Jeff Yan, founder of decentralized perpetual exchange Hyperliquid, accused major centralized exchanges of concealing the true scale of liquidations during last week’s market flush that wiped out more than $19 billion in positions.
Yan claimed CEXs often publish far fewer liquidation events than occur in real time, in some cases showing one reported trade per second while thousands happen, and warned this could hide systemic stress from market participants.
The accusations followed an unprecedented spike in forced exits after U.S. President Donald Trump confirmed plans for 100% tariffs on Chinese tech imports, a shock that sent risk assets into rapid decline and triggered mass deleveraging.
CoinGlass data showed roughly 1.66 million traders liquidated within 24 hours, with Bitcoin and Ethereum among the hardest hit.

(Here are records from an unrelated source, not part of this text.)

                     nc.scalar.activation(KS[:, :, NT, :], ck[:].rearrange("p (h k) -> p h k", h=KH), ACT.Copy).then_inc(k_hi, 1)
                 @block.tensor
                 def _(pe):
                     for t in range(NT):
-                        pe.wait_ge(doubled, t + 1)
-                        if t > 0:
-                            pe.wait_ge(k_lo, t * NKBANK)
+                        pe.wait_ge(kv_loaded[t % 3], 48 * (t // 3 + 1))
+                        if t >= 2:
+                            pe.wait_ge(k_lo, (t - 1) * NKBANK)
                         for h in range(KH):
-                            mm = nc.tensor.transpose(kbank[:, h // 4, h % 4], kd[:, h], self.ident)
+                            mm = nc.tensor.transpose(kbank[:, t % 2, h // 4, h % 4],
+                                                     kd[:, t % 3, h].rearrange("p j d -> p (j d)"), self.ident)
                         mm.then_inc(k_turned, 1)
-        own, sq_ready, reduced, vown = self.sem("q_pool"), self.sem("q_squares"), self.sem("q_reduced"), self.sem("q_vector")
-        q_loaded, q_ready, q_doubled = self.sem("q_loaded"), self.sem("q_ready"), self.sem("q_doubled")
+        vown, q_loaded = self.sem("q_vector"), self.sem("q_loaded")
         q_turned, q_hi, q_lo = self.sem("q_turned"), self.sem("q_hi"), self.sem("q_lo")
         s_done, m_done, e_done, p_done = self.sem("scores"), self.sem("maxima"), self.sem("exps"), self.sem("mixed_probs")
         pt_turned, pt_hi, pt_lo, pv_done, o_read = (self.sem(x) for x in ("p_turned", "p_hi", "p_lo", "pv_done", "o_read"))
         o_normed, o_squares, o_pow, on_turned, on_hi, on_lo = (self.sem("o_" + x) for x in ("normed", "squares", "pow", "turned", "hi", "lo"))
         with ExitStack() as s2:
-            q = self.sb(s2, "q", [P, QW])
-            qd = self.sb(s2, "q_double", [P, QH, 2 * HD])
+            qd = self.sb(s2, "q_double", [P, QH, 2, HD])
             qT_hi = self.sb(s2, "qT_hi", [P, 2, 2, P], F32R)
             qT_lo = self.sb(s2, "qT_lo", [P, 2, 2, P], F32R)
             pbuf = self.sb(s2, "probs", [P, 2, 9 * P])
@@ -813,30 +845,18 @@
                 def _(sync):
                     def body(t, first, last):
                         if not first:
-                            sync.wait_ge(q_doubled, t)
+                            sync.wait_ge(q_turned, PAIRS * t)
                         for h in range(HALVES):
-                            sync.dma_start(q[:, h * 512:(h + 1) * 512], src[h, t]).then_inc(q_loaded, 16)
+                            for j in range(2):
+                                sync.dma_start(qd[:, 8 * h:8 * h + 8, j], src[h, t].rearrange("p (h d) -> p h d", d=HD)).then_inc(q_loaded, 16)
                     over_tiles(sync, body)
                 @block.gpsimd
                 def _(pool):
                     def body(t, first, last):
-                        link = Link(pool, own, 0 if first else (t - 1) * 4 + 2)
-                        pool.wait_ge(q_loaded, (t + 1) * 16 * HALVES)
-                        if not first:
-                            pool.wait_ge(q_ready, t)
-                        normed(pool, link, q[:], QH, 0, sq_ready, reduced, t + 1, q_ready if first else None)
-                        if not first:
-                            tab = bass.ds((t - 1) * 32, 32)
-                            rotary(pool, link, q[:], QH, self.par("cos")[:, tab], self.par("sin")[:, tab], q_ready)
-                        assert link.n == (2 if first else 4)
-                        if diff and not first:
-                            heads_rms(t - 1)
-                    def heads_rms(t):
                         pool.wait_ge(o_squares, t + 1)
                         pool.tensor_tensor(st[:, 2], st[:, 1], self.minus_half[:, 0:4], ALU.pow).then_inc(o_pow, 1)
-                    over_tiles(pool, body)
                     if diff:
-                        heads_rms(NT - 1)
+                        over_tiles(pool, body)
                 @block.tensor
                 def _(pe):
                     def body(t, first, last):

Yan argued that Hyperliquid’s fully on-chain liquidation model delivers transparent, verifiable records of orders and forced exits — an advantage he says centralized venues lack. “On-chain reporting means anyone can audit liquidations in real time,” he told followers on X, urging greater exchange accountability.

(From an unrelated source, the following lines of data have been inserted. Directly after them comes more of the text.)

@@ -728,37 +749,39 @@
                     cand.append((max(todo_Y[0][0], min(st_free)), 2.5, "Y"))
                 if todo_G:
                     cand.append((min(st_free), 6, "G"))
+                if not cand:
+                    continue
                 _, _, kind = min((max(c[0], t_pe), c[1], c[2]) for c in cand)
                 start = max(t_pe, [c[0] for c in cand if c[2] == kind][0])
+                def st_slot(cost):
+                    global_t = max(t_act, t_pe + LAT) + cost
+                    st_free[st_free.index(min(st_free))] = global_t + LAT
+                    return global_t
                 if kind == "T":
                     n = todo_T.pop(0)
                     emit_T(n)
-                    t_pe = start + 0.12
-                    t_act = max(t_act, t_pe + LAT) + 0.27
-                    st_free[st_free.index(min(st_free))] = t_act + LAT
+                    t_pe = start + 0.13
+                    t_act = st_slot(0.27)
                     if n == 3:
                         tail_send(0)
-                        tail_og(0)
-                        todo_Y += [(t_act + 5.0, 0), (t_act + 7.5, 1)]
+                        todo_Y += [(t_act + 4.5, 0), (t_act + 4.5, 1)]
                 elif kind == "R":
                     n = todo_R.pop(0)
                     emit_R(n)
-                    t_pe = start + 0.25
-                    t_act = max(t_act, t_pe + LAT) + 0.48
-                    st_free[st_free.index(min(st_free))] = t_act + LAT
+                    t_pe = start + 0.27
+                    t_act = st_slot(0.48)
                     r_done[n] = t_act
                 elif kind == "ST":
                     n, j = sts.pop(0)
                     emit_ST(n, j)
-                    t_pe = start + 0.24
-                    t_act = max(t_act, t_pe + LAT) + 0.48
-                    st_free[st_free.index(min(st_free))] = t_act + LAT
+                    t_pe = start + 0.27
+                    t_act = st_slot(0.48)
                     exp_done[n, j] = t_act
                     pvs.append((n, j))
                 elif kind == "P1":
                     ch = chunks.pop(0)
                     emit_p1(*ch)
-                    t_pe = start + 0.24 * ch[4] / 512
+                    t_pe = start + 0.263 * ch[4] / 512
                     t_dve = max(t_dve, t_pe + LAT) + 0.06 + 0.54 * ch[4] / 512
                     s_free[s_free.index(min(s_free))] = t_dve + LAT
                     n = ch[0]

Binance and other large exchanges have pushed back on claims of deliberate underreporting. In related coverage, Binance founder Changpeng Zhao publicly disputed suggestions his firm hid activity, noting differences in how platforms stream and present liquidation feeds.
Market observers say the debate underscores a broader transparency gap between DeFi and centralized platforms.
While decentralized systems publish every state change on public ledgers, CEXs control and sometimes aggregate trade feeds, a practice critics say can obscure real-time risk during stress events. Regulators and industry groups are likely to revisit data-reporting standards as part of longer-term efforts to shore up market integrity.
As scrutiny intensifies, exchanges that commit to clearer, near-real-time disclosures may gain credibility with users and watchdogs alike, but the industry still lacks a common standard for reporting liquidations during extreme volatility.